I’m sitting in the waiting room at Bob Montgomery getting the oil changed in the little black Honda while the Today show on the TV keeps me company. Kathy Lee Gifford and Hoda Kotb are talking with a physiologist about a new phobia she said is sweeping the planet. It is called Fear of Missing Out. FOMO for short.
In this information age, we can look into other people’s lives in a way our parents never thought of. This I not gossip over the neighborhood fence. Social media is available on demand to investigate everyone’s business literally, at my fingertips.
I see what so-and-so is doing and wonder why I’m not doing that? Someone bought a new car. A friend and her family are on vacation, and look at all those fabulous pictures on Facebook. Another person is headed out of state to see the grandchildren, and wasn’t she just there last month?
I fear that I’m missing out.
FOMO is envy of every other person who is doing something I want to do.
There is so little time and so many options! And my time is running short.
The result is a bad case of malcontent, of wanting another’s experiences and possessions.
If I dwell on it too long, I risk letting it evolve into jealousy, known to be cruel as the grave. Because jealousy keeps one from living one’s own life to the fullest.
If I am constantly looking at other people’s lives and comparing theirs to mine, I miss my own present season. I do not enjoy the gifts God gives to me today.
I think it has something to do with learning contentment. I’ve been thinking about contentment lately. Perhaps because I have struggled to really be content.
I’ve said it out loud to myself lately. “This is my life.” I say it sometimes with resignation, when I am tired, discouraged, feeling left out of the fray of the action. It’s a sad case of FOMO.
I need my vision checked.
When I stop looking at “what isn’t” and the “have nots” and instead turn my focus to the “what is” and the “haves,” I take on a different perspective.
When I count the gifts I see all around me, the grace and mercy stored up for me each morning, I realize I am blessed beyond measure, more than I deserve.
I am queen of Quite-A-Lot.
So I determine to keep my focus turned upward, to look for gifts and grace falling down from above from the Father of lights who gives because He is good.
For the last several Wednesdays, twenty plus women and I have gathered in the upper room at Little Flock Baptist Church to practice. We are learning to count. We are doing a small group Bible study together, One Thousand Gifts by Ann Voskamp. The study has challenged us to look for grace, the gifts the Father gives each of us moment by moment. And then we give thanks, listing them in simple notebooks, counting to one thousand and more. We are learning that in the counting there is joy. And as Voskamp asks, who doesn’t want joy?

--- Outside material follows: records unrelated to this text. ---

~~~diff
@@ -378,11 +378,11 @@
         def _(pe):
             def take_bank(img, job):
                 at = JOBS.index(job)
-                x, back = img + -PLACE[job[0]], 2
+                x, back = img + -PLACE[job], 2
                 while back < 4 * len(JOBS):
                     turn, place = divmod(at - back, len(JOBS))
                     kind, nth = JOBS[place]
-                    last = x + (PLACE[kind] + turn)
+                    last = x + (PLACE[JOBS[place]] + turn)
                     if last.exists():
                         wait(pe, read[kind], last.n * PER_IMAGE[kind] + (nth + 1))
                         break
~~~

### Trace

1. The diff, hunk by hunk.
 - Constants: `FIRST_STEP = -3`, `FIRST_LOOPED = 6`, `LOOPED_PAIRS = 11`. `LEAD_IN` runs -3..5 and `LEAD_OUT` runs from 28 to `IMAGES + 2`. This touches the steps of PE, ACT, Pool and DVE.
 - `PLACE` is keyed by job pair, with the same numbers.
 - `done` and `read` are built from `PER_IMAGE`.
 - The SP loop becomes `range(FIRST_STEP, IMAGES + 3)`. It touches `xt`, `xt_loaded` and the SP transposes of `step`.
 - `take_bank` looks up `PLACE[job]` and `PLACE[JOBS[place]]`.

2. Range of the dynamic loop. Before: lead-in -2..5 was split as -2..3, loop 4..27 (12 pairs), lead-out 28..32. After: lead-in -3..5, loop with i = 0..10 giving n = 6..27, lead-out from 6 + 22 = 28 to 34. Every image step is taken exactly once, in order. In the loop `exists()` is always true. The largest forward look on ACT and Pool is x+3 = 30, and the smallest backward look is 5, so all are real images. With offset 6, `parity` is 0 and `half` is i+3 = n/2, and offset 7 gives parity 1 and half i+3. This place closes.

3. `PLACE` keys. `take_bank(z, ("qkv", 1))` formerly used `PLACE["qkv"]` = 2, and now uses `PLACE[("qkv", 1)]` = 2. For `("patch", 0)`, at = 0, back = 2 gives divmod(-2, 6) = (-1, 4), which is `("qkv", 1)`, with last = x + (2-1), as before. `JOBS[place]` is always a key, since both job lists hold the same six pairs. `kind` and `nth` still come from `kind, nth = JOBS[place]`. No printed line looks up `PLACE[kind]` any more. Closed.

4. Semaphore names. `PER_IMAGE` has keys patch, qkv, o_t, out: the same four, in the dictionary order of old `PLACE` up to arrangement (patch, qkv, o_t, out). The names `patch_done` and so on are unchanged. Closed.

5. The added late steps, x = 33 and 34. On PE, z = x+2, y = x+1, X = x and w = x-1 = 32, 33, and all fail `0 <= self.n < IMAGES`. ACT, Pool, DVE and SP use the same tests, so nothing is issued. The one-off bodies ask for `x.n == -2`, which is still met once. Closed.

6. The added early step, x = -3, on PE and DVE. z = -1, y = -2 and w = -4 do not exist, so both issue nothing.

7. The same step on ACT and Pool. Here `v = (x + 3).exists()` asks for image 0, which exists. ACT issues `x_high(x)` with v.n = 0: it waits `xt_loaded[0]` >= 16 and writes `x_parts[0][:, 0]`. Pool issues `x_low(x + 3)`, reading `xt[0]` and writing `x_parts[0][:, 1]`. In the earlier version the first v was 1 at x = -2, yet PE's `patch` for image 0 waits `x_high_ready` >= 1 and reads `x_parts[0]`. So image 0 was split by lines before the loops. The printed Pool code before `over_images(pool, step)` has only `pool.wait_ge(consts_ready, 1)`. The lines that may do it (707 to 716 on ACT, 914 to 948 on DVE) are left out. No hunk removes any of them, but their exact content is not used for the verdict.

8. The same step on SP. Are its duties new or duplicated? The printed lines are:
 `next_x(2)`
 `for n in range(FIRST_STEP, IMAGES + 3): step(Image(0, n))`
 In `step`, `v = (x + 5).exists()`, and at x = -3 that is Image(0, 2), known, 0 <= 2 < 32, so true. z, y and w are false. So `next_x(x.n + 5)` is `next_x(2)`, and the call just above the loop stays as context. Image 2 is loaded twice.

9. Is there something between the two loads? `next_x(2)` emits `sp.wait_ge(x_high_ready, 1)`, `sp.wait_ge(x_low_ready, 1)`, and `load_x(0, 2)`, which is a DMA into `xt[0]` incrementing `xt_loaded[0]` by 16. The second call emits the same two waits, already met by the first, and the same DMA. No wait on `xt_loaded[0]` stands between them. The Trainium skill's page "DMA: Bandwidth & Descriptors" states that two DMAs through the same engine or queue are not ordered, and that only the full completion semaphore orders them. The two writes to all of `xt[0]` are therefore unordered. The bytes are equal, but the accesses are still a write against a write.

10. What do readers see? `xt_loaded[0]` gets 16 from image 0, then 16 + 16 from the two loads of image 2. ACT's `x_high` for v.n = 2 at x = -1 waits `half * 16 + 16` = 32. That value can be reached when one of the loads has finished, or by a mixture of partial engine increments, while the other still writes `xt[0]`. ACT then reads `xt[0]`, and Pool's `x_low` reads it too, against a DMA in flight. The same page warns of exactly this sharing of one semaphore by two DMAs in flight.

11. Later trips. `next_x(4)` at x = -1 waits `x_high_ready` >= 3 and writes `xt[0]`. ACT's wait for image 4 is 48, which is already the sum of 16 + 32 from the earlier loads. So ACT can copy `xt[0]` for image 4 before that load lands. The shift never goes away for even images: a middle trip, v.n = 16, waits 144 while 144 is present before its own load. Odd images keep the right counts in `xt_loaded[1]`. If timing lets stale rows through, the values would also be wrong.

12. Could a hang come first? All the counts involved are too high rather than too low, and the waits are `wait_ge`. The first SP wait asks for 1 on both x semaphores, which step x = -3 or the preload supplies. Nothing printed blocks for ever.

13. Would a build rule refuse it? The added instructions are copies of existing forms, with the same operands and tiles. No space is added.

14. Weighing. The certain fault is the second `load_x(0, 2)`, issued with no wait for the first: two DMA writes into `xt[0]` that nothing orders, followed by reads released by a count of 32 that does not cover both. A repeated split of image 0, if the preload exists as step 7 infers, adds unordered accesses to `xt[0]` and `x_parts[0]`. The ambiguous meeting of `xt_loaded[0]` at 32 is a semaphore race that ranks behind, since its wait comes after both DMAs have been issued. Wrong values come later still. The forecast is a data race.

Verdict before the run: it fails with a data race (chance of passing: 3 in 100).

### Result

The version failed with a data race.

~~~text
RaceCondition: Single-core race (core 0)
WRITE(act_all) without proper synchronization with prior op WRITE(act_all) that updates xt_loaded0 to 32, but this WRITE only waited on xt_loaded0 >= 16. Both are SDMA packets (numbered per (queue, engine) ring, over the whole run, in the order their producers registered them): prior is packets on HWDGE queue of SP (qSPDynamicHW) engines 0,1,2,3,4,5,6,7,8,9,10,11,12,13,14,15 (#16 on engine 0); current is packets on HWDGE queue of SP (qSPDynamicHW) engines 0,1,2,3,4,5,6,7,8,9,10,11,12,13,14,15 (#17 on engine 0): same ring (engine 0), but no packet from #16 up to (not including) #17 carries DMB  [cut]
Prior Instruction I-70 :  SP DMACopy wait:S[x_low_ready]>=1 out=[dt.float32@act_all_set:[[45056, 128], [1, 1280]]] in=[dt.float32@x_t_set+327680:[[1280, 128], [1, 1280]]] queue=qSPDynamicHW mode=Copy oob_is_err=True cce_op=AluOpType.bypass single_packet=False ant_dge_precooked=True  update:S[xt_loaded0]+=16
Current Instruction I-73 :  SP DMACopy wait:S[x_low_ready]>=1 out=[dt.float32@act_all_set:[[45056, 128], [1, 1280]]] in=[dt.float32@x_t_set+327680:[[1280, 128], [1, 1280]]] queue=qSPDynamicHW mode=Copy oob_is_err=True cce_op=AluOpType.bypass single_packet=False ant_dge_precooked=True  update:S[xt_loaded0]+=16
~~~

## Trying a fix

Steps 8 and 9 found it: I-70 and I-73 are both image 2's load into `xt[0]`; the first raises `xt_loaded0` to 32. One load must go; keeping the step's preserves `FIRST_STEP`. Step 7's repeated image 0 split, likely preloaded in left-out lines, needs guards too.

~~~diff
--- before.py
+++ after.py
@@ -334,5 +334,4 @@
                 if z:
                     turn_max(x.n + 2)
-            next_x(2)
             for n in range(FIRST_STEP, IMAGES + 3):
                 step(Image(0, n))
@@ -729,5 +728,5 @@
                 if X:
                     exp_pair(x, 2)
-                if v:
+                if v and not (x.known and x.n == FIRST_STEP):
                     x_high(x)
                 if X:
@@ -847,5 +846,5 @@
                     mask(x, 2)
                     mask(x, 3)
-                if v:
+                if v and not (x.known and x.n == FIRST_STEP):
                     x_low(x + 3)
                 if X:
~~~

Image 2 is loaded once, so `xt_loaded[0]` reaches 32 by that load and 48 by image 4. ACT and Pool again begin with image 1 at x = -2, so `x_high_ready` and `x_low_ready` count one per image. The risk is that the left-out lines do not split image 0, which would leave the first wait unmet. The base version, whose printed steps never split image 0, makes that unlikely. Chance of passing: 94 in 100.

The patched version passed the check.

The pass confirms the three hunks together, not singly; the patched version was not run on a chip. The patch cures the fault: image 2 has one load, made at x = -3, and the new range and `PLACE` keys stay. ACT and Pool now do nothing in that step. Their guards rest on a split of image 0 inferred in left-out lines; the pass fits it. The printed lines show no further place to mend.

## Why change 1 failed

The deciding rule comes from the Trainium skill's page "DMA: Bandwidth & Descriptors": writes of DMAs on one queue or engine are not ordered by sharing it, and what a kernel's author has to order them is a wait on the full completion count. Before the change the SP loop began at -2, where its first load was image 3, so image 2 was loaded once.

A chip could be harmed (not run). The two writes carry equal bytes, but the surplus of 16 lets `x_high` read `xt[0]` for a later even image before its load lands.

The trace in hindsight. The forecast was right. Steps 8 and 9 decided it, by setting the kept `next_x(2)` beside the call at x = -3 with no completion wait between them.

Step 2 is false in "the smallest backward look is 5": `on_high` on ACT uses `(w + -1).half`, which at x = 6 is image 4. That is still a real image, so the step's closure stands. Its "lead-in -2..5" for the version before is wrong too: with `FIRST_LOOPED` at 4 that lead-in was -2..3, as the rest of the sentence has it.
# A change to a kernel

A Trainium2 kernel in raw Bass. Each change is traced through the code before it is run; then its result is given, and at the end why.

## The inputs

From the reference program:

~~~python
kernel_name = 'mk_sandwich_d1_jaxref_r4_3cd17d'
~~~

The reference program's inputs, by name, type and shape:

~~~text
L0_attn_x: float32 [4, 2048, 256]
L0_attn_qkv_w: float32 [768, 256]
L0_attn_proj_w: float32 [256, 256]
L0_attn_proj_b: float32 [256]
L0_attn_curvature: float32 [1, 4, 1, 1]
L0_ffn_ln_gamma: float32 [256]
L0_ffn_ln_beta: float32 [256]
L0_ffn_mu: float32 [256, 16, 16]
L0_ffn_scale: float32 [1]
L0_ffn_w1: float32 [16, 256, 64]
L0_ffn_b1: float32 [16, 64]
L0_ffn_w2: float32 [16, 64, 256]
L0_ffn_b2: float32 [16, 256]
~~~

By counting gifts, I notice the small things, the simple everyday things that I overlook on too many occasions as I am rushing this one life of mine. Taking notice of all that God has given me, I slow down to enjoy and find I have more than enough and then some, that I am not missing out on a single thing He has planned for me.
This is my life! God designed and planned it before I was born. He handpicked my family. He guides where I live. My steps and stops are directed by Him. He purposes my experiences to form and mold me.
I have this one beautiful life to live to my fullest. It is a gift. I receive it with open hands, lifting my eyes Heaven-ward to the Giver of all good gifts.
Counting to one thousand and more . . .
. . . chicken pot pie with Sweet William and a dear friend
. . . red cardinals at the feeder on a grey day
. . . hot coffee
. . . geese on winter pond
Are you counting with me? I’d love to know and hear about your list.